There are books that already demand your respect if you only see them lying in front of you. You know immediately how much weight they have and how much work they required. Such books are more than a few pages of printed paper. They are a life’s work, the life’s work of an enthusiast.
What coin lovers can achieve
Charles Froidevaux’s interest in coins from Neuchâtel is presumably well-known to anyone who ever met him at a coin fair or at a numismatic conference. He is full of their stories, knows how to tell them and, while doing so, he radiates an enthusiasm that only true coin lovers can radiate. This enthusiasm and 25 years of meticulous research are the foundation of the book, well, what book, actually we are dealing with three books in a slipcase (of course in French!) bearing together the title “Economic and Monetary History of Western Switzerland (1589 to 1818)”.
The catalogue of the coins from Neuchâtel
Let us start with volume 2, presumably the key innovation with regard to coin trade. It is a type catalogue of the coins from Neuchâtel between 1589 and 1818. Anyone who has to draft an auction catalogue under time pressure will love it. The reason is that within the about 260 pages, all 460 coin types are arranged extraordinarily clearly and in a manner that makes them easy to find. For everyone who does not like to consult table of contents (and this includes most coin dealers I know): a wonderful colour system was used to make it easy to jump from one regent to another. Within the parts of the different regents, the coins are sorted by their value, the highest denominations first. Each main type is described and illustrated in detail; the deviations of the varieties are described precisely. Very useful – especially for small change – are the included drawings, in the event that the picture does not show enough details in order to perform a simple determination. In addition, you can find detailed information on the location, quotations and a statistical average weight. And, of course, the catalogue ends with a concordance to the previous standard work in the field of the coinage of Neuchâtel published in 1939.

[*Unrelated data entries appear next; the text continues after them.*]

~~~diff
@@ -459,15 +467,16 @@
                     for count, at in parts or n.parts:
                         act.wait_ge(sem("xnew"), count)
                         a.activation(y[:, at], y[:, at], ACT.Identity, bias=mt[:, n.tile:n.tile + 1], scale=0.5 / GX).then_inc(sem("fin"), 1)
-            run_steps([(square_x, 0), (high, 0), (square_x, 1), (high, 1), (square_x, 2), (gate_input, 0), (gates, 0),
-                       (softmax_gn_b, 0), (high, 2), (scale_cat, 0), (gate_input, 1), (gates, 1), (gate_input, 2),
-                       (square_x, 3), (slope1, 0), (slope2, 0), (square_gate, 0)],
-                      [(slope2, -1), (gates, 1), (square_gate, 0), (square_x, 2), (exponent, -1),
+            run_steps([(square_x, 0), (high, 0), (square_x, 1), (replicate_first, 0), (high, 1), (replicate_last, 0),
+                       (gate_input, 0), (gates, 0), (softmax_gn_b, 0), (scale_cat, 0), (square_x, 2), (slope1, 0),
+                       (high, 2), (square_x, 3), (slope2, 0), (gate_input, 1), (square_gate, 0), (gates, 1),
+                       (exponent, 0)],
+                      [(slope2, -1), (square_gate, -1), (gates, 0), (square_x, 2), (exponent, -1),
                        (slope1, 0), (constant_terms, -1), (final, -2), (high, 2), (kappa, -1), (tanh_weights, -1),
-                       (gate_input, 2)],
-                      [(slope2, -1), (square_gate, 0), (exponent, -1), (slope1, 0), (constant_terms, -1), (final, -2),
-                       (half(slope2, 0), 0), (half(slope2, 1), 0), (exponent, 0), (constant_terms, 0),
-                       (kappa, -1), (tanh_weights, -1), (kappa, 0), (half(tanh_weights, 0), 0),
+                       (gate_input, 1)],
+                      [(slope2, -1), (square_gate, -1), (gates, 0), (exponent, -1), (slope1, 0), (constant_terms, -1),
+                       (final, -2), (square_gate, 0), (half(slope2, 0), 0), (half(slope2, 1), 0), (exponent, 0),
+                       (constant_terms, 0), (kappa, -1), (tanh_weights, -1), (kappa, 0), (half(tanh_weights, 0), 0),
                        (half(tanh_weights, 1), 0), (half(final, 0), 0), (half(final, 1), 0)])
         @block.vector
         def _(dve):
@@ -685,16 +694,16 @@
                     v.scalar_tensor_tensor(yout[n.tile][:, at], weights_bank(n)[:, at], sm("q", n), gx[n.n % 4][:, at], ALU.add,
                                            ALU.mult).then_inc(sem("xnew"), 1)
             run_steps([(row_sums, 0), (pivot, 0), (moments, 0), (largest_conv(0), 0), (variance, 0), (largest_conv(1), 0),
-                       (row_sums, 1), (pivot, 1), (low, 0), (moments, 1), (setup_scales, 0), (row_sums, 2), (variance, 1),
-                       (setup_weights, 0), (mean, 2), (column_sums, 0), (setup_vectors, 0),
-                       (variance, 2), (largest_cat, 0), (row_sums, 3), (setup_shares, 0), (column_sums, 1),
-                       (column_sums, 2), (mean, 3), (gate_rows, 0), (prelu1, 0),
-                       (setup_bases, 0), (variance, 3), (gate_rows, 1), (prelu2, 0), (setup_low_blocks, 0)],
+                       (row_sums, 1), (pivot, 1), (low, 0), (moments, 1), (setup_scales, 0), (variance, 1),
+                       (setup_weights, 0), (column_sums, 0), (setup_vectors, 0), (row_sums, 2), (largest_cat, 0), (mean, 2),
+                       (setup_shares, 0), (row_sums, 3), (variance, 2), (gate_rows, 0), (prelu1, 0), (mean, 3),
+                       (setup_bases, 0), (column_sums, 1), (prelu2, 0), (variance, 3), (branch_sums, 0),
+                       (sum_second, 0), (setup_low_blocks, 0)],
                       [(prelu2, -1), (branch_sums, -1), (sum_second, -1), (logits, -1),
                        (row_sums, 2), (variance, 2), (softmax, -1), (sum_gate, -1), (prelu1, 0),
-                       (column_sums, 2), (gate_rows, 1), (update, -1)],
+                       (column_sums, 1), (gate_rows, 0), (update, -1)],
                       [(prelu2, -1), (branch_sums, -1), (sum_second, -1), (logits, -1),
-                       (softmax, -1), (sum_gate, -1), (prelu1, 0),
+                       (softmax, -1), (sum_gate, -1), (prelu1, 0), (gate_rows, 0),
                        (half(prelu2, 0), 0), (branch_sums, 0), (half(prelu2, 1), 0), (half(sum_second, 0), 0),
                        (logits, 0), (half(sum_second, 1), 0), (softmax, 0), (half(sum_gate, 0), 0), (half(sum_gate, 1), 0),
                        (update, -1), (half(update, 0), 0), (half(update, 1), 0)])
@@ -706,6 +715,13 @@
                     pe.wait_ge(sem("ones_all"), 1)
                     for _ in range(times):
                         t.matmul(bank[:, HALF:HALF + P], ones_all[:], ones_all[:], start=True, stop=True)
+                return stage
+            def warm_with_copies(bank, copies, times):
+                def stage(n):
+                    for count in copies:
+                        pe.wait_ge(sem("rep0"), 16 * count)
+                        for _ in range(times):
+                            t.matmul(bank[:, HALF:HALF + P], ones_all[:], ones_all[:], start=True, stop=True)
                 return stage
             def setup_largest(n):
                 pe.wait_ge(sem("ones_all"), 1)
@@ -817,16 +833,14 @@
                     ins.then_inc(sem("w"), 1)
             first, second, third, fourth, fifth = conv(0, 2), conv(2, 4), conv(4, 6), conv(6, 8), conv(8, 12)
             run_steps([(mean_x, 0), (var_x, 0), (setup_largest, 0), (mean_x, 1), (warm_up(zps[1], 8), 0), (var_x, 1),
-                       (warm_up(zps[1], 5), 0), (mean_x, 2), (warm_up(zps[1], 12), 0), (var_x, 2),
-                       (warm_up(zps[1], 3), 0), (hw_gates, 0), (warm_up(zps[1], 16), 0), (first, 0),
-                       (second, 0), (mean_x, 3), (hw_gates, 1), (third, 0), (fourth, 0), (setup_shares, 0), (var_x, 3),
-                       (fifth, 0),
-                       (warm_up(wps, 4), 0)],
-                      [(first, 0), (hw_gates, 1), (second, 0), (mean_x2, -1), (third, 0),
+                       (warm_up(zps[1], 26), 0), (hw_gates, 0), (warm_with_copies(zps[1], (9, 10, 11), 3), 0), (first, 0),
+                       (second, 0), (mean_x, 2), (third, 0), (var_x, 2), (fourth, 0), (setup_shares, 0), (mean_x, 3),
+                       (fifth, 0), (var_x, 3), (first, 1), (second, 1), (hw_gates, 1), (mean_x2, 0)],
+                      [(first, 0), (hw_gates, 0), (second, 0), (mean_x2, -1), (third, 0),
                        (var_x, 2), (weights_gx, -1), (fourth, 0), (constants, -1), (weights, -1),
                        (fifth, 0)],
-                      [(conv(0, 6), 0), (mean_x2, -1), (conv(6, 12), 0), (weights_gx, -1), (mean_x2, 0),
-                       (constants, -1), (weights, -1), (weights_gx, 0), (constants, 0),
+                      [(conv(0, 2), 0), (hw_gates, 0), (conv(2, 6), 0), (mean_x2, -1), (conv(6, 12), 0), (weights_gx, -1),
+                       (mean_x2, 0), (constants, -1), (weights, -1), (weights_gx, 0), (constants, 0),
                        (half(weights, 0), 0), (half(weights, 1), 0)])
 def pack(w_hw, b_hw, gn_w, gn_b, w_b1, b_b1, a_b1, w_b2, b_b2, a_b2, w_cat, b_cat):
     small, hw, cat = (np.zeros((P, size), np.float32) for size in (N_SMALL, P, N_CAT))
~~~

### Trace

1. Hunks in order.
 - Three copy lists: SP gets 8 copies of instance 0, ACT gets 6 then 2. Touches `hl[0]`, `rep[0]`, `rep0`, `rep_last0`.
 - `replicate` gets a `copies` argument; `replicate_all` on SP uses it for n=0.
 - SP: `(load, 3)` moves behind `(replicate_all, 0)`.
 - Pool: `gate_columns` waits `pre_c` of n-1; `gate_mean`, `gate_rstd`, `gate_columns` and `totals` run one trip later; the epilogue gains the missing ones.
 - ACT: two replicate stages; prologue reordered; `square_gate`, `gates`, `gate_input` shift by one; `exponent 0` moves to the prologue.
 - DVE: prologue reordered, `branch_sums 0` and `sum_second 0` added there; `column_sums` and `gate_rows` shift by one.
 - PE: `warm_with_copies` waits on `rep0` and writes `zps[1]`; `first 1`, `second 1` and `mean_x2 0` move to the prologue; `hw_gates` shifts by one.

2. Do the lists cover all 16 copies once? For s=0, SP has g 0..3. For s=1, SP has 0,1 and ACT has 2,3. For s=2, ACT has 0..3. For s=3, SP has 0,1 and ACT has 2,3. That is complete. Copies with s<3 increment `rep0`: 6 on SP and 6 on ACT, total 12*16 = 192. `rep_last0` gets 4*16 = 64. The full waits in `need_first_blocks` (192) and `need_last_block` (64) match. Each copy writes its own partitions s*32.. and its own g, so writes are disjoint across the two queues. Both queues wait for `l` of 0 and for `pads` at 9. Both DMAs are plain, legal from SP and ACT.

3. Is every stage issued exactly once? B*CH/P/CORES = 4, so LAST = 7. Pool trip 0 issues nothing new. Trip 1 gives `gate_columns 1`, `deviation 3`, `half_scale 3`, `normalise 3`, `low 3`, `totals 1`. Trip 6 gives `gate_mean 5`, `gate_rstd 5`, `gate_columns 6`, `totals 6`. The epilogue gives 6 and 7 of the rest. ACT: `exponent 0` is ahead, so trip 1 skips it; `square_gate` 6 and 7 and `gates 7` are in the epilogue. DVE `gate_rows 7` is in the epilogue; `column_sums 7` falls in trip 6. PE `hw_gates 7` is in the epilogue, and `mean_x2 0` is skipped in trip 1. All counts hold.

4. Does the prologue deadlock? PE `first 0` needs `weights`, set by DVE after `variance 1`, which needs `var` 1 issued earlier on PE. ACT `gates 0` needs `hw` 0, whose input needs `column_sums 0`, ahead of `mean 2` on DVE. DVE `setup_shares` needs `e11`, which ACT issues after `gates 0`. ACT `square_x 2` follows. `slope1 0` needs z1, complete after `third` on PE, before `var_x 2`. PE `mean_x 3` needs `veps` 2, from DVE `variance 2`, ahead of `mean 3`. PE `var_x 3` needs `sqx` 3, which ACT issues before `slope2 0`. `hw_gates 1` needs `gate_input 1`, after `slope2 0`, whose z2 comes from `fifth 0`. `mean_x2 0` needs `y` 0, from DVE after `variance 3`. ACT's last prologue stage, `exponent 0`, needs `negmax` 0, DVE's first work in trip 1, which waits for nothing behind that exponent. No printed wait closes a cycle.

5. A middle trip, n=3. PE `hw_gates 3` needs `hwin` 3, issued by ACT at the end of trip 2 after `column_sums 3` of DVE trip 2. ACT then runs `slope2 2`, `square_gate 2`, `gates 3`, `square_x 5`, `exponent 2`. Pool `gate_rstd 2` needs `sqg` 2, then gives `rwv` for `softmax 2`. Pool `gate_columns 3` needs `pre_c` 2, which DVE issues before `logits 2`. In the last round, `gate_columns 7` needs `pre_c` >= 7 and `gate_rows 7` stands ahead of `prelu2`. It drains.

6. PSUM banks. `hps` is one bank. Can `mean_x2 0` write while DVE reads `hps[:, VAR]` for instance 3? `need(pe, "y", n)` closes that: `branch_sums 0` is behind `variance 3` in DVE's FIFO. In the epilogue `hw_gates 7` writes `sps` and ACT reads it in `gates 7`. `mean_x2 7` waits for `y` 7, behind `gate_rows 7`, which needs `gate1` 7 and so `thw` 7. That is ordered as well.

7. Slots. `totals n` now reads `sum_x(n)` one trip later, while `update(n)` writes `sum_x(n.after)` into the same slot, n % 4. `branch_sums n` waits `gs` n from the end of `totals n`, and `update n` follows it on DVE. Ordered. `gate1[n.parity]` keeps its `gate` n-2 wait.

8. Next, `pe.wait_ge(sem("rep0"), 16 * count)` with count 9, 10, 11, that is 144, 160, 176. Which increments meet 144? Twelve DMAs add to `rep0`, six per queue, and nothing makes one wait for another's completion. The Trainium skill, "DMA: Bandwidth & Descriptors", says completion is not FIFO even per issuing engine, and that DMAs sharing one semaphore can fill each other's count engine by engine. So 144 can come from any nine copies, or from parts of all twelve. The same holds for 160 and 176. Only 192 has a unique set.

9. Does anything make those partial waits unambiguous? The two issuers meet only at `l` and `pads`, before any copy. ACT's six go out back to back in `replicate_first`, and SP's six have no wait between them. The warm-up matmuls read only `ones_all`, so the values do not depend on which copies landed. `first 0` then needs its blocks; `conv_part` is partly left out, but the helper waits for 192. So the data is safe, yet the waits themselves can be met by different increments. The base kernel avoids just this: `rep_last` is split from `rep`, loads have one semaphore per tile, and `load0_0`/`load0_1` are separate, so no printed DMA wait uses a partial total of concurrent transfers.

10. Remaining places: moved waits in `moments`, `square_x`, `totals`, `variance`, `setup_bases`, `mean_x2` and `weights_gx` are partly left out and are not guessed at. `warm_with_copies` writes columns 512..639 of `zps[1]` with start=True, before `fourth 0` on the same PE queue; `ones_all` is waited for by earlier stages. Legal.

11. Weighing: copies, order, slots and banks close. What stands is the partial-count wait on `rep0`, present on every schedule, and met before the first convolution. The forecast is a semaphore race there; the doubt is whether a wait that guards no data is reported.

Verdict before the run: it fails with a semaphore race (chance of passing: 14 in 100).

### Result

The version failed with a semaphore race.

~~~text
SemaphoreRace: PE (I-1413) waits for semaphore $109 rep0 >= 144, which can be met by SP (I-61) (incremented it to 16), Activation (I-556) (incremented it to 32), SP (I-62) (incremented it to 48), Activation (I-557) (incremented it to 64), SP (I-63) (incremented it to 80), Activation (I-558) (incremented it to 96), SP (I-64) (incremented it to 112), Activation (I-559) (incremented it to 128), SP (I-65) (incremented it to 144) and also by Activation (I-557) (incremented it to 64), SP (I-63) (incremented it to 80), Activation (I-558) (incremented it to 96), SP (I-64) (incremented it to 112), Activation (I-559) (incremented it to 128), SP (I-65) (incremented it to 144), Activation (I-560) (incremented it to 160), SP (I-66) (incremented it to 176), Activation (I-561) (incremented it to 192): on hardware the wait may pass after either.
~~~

The monetary history of Neuchâtel
The catalogue alone is already a benefit for the numismatic world. It is complemented by two further volumes. The first of them bears the title “Power, Coins and Counterfeits”, it is the actual monetary history of Neuchâtel. Of course, the monetary and the economic history of all the surrounding areas had to be reconstructed for this volume, and that is why Charles Froidevaux gave his work on Neuchâtel the encompassing title “Economic and Monetary History of Western Switzerland”.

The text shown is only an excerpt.